Bank of America, quant à elle, est le seul géant de Wall Street à ne pas avoir de présence physique en Chine – et selon le rapport, cela devrait rester ainsi.
Les actions liées à l'IA explosent, mais Wall Street ne croit pas au retour en force de la Chine
Alors que Wall Street recule, les actions chinoises s'envolent. Les analystes de Goldman Sachs, Morgan Stanley, JPMorgan et UBS ont revu à la hausse leurs objectifs pour les actions chinoises, misant sur DeepSeek, la sensationnelle percée chinoise en matière d'intelligence artificielle.
L'indice MSCI China devrait progresser de 16 % supplémentaires, le CSI 300 étant désormais attendu à 4 700 points. L'adoption de l'IA pourrait accroître le bénéfice par action des entreprises chinoises de 2,5 % par an au cours de la prochaine décennie, selon Kinger Lau, stratège en chef pour la Chine chez Goldman Sachs.
« DeepSeek et d'autres modèles d'IA ont modifié le discours sur la technologie chinoise et ont réévalué l'optimisme des investisseurs quant à la croissance et aux avantages économiques de l'IA », a-t-il écrit dans une note samedi.
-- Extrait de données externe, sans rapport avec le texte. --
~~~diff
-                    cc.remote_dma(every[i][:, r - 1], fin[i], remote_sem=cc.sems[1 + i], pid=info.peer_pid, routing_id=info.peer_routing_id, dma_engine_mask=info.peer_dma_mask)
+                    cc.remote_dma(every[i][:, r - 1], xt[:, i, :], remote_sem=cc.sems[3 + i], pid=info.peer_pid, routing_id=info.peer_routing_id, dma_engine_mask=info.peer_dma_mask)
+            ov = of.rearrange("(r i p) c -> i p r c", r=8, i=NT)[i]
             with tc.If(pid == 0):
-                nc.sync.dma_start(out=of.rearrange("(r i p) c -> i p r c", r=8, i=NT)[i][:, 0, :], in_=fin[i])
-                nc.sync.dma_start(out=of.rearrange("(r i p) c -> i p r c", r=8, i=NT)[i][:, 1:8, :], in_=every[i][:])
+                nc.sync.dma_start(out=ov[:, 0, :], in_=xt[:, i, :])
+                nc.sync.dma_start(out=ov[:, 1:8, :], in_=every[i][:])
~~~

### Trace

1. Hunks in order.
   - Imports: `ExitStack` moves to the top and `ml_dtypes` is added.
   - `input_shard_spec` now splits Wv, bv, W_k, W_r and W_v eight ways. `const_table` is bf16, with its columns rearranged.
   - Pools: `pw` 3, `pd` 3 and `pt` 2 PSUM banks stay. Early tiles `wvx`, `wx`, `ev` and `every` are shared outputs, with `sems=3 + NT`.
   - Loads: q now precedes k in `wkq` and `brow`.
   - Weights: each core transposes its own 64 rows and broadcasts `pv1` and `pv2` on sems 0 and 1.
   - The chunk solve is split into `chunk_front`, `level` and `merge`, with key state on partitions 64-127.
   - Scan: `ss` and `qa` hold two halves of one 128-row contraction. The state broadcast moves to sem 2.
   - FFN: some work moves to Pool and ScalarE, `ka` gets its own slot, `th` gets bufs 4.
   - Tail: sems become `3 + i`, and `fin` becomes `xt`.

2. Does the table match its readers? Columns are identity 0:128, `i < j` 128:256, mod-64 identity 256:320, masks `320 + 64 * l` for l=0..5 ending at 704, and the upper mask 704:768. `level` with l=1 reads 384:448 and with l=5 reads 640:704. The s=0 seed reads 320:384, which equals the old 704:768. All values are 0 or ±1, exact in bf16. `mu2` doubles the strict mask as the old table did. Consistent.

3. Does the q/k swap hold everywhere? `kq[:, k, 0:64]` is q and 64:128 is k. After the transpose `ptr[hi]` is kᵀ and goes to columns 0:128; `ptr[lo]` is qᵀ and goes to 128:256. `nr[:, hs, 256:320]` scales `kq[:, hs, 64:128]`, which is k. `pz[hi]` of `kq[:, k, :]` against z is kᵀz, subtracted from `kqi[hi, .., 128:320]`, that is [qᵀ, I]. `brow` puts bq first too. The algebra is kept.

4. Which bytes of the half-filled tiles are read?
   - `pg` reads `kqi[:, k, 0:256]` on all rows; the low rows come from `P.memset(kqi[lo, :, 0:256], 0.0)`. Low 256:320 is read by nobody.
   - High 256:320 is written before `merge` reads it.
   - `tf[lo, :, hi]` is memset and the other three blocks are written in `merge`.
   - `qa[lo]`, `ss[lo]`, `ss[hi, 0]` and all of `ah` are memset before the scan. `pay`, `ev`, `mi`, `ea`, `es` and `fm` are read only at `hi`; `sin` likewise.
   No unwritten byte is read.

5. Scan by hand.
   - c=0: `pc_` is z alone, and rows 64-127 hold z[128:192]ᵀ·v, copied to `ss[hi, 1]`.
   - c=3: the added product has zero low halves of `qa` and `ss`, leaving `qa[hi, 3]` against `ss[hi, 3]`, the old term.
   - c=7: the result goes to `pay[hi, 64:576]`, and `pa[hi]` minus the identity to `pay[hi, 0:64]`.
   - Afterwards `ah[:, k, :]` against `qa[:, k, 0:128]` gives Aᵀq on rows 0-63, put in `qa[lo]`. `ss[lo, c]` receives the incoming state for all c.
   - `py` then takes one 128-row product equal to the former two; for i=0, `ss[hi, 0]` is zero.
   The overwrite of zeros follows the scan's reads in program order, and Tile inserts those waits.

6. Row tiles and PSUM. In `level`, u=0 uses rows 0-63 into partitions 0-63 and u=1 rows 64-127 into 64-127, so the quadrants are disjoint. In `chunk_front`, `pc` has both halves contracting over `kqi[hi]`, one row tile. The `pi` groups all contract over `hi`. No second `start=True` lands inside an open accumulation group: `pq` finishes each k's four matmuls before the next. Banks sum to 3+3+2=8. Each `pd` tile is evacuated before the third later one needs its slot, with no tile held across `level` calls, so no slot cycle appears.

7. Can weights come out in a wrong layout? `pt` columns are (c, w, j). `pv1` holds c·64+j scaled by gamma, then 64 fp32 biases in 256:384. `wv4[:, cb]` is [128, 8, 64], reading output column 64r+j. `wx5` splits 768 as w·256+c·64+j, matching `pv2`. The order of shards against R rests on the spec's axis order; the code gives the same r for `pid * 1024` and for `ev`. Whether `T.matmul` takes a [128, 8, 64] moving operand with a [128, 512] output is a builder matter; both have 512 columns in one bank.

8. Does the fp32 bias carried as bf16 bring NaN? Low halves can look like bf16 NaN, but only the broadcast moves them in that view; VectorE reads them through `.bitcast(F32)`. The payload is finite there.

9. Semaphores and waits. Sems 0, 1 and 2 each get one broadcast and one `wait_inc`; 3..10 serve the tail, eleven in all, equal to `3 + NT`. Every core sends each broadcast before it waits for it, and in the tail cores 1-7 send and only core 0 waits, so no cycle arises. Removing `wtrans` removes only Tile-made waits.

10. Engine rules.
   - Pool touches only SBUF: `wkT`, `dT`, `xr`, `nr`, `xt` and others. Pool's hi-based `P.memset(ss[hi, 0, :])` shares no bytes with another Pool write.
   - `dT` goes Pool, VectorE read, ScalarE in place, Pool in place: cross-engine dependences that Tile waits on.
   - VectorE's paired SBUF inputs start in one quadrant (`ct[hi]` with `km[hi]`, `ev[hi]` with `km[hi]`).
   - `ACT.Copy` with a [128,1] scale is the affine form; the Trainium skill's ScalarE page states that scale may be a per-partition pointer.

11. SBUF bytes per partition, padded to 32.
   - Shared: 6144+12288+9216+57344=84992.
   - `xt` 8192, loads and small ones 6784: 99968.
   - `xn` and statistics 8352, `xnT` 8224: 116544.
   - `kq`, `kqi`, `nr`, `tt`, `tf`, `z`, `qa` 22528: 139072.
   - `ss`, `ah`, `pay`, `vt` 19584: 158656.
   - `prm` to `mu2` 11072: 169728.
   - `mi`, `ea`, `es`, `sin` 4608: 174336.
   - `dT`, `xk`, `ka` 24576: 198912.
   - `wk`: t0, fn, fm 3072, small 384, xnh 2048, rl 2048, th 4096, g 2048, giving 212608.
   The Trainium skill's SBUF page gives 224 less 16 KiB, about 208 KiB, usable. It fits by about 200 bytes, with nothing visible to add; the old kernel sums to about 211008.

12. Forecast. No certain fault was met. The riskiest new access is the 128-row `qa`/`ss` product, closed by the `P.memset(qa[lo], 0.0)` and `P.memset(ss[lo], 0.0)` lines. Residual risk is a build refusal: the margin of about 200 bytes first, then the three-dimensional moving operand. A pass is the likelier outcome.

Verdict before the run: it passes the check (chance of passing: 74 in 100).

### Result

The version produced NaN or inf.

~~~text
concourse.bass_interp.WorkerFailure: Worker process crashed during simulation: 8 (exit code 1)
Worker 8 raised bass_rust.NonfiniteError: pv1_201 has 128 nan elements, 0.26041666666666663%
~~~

Parallèlement, Morgan Stanley et Man Group considèrent les actions chinoises comme l'un des investissements les plus prometteurs de l'année. Wall Street affiche un optimisme affiché, mais en coulisses, les dirigeants du secteur bancaire se préparent à un scénario où la Chine deviendrait totalement inaccessible en raison des politiques de Trump.
D'après un rapport de Bloomberg, certaines banques réaffectent actuellement des ressources au Japon et à l'Inde pour tenter de combler le vide laissé par la Chine. Ce même rapport affirme également que des dirigeants de Wall Street ont admis en privé qu'aucun autre pays ne peut remplacer la taille du marché chinois.